**** INPUT FOR THIS TASK ****
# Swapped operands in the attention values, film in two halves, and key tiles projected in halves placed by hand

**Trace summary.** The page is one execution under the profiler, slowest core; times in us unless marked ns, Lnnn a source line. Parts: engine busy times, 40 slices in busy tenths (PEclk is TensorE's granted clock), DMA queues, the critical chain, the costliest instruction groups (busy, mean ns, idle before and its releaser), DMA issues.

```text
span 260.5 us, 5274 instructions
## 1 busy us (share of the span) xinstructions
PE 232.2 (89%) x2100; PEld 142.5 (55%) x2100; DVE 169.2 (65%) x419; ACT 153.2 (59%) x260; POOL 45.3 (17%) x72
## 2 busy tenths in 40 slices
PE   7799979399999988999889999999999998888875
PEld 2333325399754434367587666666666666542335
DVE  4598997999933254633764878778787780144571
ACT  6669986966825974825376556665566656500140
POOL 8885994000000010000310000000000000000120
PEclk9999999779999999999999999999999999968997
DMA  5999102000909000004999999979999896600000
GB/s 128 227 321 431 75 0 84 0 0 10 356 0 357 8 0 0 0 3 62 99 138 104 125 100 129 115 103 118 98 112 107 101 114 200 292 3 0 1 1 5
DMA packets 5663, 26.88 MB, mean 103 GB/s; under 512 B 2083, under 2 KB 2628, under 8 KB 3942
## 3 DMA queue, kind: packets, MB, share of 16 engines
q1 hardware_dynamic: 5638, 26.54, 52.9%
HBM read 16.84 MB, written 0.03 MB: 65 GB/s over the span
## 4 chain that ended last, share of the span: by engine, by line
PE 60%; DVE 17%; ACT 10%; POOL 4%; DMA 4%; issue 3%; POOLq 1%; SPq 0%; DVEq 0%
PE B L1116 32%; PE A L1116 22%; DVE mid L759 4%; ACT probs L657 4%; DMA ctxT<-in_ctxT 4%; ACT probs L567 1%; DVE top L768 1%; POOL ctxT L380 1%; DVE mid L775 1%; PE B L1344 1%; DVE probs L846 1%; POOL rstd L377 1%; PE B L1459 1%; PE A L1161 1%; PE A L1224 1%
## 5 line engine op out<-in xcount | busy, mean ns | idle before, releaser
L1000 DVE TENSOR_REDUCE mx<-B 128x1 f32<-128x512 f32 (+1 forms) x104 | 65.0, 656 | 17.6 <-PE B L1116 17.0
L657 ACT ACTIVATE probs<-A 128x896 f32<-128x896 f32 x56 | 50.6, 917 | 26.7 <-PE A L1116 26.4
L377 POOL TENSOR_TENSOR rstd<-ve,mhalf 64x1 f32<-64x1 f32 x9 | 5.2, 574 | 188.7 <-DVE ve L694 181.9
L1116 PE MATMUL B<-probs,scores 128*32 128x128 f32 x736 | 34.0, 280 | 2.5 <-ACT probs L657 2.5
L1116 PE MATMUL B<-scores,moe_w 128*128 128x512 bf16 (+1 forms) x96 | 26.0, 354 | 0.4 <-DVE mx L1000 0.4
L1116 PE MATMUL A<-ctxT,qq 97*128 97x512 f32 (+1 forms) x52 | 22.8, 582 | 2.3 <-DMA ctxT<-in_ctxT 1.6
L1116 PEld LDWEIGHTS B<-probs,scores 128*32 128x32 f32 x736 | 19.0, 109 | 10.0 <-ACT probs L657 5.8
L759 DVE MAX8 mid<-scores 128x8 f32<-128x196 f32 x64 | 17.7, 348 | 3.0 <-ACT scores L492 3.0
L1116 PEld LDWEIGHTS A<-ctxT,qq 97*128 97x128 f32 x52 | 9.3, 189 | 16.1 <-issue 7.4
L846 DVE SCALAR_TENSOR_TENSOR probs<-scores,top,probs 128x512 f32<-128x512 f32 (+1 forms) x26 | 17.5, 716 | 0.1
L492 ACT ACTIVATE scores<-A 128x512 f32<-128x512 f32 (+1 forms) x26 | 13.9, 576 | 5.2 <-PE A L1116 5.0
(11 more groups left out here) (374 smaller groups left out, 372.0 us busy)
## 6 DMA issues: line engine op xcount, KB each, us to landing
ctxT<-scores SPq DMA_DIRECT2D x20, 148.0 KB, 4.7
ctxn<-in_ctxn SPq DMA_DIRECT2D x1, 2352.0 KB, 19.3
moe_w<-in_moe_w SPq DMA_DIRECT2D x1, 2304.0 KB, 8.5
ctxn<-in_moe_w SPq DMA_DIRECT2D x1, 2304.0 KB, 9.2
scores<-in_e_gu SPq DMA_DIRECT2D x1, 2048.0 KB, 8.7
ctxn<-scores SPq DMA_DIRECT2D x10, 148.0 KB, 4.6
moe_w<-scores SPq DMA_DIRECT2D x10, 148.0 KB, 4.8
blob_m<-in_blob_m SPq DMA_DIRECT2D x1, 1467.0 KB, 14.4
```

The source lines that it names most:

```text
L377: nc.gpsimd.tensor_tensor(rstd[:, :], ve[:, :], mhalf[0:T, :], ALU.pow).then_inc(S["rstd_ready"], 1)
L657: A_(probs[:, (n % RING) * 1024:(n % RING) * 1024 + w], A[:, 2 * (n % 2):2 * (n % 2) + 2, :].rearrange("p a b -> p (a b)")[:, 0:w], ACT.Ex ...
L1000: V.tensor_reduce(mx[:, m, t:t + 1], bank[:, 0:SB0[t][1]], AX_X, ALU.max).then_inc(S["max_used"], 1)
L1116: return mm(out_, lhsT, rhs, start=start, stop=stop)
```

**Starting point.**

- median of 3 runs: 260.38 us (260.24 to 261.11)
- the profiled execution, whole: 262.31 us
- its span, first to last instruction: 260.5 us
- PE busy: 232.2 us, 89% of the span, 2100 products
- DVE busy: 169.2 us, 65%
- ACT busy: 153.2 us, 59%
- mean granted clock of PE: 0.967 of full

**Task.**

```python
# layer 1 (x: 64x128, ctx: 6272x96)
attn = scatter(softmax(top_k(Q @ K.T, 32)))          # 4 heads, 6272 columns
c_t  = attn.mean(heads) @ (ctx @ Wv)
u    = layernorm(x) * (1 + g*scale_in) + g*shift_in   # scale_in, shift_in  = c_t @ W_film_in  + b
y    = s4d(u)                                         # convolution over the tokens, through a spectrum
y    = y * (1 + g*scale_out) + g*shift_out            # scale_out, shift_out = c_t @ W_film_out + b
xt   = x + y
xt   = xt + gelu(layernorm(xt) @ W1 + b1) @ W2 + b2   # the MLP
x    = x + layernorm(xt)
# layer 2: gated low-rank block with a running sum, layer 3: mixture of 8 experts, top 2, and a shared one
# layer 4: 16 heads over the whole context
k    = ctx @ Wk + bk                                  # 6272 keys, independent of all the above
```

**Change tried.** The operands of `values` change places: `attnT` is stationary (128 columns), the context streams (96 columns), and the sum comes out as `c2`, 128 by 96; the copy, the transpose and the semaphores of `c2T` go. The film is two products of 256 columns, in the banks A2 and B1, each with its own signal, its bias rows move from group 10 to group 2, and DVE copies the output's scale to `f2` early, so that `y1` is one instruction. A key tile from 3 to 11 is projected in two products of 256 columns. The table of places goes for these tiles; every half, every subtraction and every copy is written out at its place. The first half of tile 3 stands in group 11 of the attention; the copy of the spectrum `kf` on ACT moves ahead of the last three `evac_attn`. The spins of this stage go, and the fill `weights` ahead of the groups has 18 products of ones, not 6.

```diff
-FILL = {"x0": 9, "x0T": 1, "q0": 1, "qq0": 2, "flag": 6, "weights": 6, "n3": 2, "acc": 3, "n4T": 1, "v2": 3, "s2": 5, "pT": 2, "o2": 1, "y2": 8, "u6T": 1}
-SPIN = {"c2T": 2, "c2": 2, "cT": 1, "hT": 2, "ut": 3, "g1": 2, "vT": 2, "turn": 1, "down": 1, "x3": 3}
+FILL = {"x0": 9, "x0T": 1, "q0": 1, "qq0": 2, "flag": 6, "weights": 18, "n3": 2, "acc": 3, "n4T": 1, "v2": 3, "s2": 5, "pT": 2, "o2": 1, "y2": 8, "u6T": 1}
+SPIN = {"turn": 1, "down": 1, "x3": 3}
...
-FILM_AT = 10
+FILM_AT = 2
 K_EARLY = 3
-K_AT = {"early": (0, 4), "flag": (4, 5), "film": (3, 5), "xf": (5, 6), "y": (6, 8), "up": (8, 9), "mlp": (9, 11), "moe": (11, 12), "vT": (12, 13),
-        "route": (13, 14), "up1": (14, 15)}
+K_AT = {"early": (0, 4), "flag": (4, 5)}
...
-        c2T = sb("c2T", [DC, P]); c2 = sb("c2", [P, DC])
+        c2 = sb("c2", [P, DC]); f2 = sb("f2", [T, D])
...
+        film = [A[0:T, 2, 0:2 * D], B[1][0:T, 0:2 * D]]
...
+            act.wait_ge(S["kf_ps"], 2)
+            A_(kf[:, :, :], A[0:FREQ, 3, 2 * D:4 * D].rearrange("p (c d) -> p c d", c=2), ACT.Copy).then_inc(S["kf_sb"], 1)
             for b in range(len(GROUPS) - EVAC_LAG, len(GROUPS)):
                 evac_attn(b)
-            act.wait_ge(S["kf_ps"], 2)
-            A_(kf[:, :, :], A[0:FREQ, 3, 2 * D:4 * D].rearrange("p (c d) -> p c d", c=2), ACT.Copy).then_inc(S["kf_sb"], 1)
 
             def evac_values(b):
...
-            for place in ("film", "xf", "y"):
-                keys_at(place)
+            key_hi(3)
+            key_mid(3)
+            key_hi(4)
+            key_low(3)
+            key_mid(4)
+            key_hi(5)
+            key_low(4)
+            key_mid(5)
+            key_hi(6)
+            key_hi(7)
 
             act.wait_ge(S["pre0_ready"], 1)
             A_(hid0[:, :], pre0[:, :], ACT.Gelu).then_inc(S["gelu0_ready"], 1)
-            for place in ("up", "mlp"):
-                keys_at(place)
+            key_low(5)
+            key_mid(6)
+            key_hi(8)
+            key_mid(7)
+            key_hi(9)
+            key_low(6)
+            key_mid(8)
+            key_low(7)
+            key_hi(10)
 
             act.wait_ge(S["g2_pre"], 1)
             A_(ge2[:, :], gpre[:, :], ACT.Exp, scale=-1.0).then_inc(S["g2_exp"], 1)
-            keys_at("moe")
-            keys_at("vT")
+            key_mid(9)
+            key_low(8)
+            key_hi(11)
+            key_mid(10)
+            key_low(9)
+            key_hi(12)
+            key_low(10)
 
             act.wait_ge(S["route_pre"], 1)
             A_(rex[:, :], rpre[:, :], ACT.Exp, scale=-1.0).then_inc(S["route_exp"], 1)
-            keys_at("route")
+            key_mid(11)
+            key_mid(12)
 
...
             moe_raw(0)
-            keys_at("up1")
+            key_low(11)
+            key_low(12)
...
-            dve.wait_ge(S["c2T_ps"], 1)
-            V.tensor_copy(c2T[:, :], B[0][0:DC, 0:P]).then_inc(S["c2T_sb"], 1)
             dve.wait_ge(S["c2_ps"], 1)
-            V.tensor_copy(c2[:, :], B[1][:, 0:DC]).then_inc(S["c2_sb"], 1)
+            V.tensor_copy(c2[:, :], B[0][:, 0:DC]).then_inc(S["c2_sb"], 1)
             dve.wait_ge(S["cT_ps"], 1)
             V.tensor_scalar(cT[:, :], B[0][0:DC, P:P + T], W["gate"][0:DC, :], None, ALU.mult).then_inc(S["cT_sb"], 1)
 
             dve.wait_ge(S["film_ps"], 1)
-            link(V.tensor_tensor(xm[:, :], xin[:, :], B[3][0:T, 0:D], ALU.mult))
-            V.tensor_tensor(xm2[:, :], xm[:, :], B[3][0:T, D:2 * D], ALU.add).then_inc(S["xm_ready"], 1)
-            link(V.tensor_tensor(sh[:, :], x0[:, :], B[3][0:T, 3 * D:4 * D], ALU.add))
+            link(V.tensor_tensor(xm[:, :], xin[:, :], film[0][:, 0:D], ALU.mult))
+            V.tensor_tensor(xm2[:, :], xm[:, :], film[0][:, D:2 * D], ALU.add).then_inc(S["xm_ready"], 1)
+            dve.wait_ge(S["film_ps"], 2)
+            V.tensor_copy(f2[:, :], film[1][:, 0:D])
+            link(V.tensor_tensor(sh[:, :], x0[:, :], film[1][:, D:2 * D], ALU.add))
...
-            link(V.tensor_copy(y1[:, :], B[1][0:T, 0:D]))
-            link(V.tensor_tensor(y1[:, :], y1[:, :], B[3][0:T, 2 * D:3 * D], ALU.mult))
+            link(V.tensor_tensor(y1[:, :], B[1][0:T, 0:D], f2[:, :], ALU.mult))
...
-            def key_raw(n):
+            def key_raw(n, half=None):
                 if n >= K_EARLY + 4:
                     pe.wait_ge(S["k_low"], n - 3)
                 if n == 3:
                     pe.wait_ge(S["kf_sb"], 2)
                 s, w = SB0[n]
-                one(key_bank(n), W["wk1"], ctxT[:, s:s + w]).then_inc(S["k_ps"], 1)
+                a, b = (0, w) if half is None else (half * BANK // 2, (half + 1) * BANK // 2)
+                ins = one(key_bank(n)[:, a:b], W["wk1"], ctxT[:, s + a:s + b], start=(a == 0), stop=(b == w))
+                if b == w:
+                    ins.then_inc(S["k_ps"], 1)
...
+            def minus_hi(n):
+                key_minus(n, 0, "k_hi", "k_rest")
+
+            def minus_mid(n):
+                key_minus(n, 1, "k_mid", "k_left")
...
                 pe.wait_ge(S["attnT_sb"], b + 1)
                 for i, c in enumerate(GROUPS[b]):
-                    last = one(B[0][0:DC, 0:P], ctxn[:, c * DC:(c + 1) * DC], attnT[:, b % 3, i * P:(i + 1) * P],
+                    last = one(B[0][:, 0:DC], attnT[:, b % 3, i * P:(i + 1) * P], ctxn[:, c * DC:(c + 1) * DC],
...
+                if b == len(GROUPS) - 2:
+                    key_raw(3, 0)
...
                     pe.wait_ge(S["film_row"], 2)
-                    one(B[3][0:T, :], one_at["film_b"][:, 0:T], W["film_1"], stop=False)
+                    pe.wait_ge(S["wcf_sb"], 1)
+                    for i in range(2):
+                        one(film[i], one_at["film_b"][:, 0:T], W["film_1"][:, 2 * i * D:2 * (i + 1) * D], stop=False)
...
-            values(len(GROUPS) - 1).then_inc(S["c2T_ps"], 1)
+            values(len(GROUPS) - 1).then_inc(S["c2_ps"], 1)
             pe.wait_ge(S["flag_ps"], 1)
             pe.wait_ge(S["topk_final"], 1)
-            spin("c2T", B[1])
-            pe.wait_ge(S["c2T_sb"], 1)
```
****
▶ _EXERCISE_
Give the number of lines in the records that hold the word "False", with no other words.

▶ _TASK RESPONSE_
2